[Data extracted from a collection]
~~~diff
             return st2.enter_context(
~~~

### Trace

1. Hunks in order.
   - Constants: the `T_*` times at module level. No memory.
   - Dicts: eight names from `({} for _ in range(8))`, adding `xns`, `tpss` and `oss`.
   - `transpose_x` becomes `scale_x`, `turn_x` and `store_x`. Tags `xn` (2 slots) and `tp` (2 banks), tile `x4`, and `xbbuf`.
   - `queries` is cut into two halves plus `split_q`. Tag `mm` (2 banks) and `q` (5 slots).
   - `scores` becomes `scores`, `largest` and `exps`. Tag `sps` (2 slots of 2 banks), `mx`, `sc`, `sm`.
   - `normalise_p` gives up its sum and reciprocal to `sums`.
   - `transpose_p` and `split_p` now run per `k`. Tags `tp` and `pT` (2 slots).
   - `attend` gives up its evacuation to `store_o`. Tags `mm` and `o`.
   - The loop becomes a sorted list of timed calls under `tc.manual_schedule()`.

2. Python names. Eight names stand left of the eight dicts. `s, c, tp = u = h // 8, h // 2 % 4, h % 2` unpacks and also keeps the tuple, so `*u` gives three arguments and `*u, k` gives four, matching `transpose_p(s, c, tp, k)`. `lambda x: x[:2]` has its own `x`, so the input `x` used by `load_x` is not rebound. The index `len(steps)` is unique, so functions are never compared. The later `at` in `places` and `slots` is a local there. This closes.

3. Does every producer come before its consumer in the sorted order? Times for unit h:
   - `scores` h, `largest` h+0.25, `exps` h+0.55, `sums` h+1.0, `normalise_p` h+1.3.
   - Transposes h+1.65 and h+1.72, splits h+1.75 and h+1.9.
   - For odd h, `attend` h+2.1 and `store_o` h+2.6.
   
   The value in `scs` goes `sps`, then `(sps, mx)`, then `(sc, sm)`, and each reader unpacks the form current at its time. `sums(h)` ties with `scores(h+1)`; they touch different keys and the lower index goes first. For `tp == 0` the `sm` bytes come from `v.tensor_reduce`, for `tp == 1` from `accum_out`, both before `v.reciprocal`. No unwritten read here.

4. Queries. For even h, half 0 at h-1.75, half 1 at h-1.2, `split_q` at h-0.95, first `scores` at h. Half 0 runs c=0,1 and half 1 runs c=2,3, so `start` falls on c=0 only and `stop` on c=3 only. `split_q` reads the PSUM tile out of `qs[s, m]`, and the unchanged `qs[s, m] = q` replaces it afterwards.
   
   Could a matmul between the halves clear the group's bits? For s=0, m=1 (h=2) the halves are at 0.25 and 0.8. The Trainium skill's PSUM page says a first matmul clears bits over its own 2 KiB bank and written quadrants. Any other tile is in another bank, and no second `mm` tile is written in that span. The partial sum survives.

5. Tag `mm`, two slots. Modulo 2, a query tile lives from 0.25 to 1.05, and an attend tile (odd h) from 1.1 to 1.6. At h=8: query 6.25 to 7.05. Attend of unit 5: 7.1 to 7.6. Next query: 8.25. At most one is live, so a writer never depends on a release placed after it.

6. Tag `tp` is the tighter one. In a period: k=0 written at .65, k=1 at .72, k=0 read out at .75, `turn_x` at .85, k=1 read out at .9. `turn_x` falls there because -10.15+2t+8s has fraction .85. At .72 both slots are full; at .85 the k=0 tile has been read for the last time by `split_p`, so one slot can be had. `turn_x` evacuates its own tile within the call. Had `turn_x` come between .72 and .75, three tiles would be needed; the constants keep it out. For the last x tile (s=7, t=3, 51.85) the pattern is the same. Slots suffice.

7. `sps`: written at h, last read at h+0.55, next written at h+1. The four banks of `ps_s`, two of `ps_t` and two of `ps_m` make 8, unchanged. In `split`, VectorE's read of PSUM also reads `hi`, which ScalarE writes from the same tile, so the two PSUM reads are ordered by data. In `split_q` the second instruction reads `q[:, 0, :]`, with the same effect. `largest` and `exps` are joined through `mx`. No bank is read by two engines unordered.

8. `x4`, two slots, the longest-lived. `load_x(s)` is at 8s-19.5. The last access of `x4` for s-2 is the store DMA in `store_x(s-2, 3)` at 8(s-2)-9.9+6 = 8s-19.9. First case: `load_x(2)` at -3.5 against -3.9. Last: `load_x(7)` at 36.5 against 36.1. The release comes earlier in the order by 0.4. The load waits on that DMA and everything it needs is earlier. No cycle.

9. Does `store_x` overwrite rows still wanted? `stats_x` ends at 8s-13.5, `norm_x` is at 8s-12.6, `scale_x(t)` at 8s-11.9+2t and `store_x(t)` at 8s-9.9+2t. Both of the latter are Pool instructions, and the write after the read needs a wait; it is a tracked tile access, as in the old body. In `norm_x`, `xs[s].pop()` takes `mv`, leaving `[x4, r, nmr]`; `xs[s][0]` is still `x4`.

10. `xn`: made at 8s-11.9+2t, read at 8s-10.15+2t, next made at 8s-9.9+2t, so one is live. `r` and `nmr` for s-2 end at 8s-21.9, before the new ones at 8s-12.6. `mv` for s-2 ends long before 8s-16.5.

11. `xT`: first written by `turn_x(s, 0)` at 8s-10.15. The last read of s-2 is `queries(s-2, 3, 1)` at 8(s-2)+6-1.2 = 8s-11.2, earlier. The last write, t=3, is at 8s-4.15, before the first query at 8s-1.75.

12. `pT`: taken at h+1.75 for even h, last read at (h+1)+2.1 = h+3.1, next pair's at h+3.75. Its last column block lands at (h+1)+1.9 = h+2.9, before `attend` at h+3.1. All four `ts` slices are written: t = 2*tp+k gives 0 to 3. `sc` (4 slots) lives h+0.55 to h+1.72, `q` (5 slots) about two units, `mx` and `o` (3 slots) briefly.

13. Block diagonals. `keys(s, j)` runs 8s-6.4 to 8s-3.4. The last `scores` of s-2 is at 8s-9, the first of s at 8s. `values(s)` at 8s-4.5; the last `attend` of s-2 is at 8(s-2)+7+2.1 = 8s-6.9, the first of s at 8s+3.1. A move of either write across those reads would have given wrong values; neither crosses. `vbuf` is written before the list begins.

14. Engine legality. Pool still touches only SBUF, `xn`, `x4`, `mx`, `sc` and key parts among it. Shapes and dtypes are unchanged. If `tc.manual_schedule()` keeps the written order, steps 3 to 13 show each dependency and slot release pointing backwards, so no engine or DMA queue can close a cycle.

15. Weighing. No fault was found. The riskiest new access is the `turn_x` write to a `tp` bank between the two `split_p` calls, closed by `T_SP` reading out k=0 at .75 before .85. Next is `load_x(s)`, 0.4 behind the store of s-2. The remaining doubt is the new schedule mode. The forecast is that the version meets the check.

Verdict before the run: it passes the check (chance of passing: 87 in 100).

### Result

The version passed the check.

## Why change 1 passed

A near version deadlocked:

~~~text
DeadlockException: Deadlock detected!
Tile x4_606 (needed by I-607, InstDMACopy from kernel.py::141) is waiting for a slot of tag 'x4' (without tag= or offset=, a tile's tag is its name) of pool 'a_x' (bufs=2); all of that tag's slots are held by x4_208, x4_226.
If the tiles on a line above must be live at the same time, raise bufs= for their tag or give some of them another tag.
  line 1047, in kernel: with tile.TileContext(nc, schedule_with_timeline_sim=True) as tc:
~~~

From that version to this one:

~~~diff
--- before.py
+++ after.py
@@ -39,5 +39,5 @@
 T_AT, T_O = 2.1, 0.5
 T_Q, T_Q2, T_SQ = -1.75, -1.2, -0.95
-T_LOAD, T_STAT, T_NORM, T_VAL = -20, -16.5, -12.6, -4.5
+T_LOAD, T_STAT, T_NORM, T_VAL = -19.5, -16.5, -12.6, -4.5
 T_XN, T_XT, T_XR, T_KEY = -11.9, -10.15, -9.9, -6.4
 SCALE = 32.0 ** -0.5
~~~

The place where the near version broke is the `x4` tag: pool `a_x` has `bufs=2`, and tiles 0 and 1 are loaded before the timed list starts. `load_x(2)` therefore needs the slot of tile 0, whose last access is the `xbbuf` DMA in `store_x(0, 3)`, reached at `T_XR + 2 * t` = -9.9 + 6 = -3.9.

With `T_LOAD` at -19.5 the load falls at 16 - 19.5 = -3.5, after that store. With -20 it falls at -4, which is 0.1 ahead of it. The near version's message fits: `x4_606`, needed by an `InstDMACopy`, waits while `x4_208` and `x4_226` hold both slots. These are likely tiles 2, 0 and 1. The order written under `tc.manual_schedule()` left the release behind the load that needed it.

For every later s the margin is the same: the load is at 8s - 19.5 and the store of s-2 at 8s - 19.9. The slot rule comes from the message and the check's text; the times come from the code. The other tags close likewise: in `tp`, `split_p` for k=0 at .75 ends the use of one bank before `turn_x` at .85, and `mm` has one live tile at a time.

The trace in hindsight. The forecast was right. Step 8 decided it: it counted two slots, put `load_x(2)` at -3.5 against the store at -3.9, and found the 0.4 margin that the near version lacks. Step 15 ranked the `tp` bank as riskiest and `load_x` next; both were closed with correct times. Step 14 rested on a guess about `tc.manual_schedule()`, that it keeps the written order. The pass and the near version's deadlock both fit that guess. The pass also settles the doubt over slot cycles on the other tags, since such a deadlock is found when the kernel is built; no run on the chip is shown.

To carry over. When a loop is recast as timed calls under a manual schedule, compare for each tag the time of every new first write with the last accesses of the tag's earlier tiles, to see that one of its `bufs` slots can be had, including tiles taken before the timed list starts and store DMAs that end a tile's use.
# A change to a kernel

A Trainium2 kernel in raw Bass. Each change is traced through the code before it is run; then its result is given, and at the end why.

— WHAT TO DO —
Copy each line of the data that contains the word "sorted".

— RESULT FOR THIS EXERCISE —
   - The loop becomes a sorted list of timed calls under `tc.manual_schedule()`.
3. Does every producer come before its consumer in the sorted order? Times for unit h:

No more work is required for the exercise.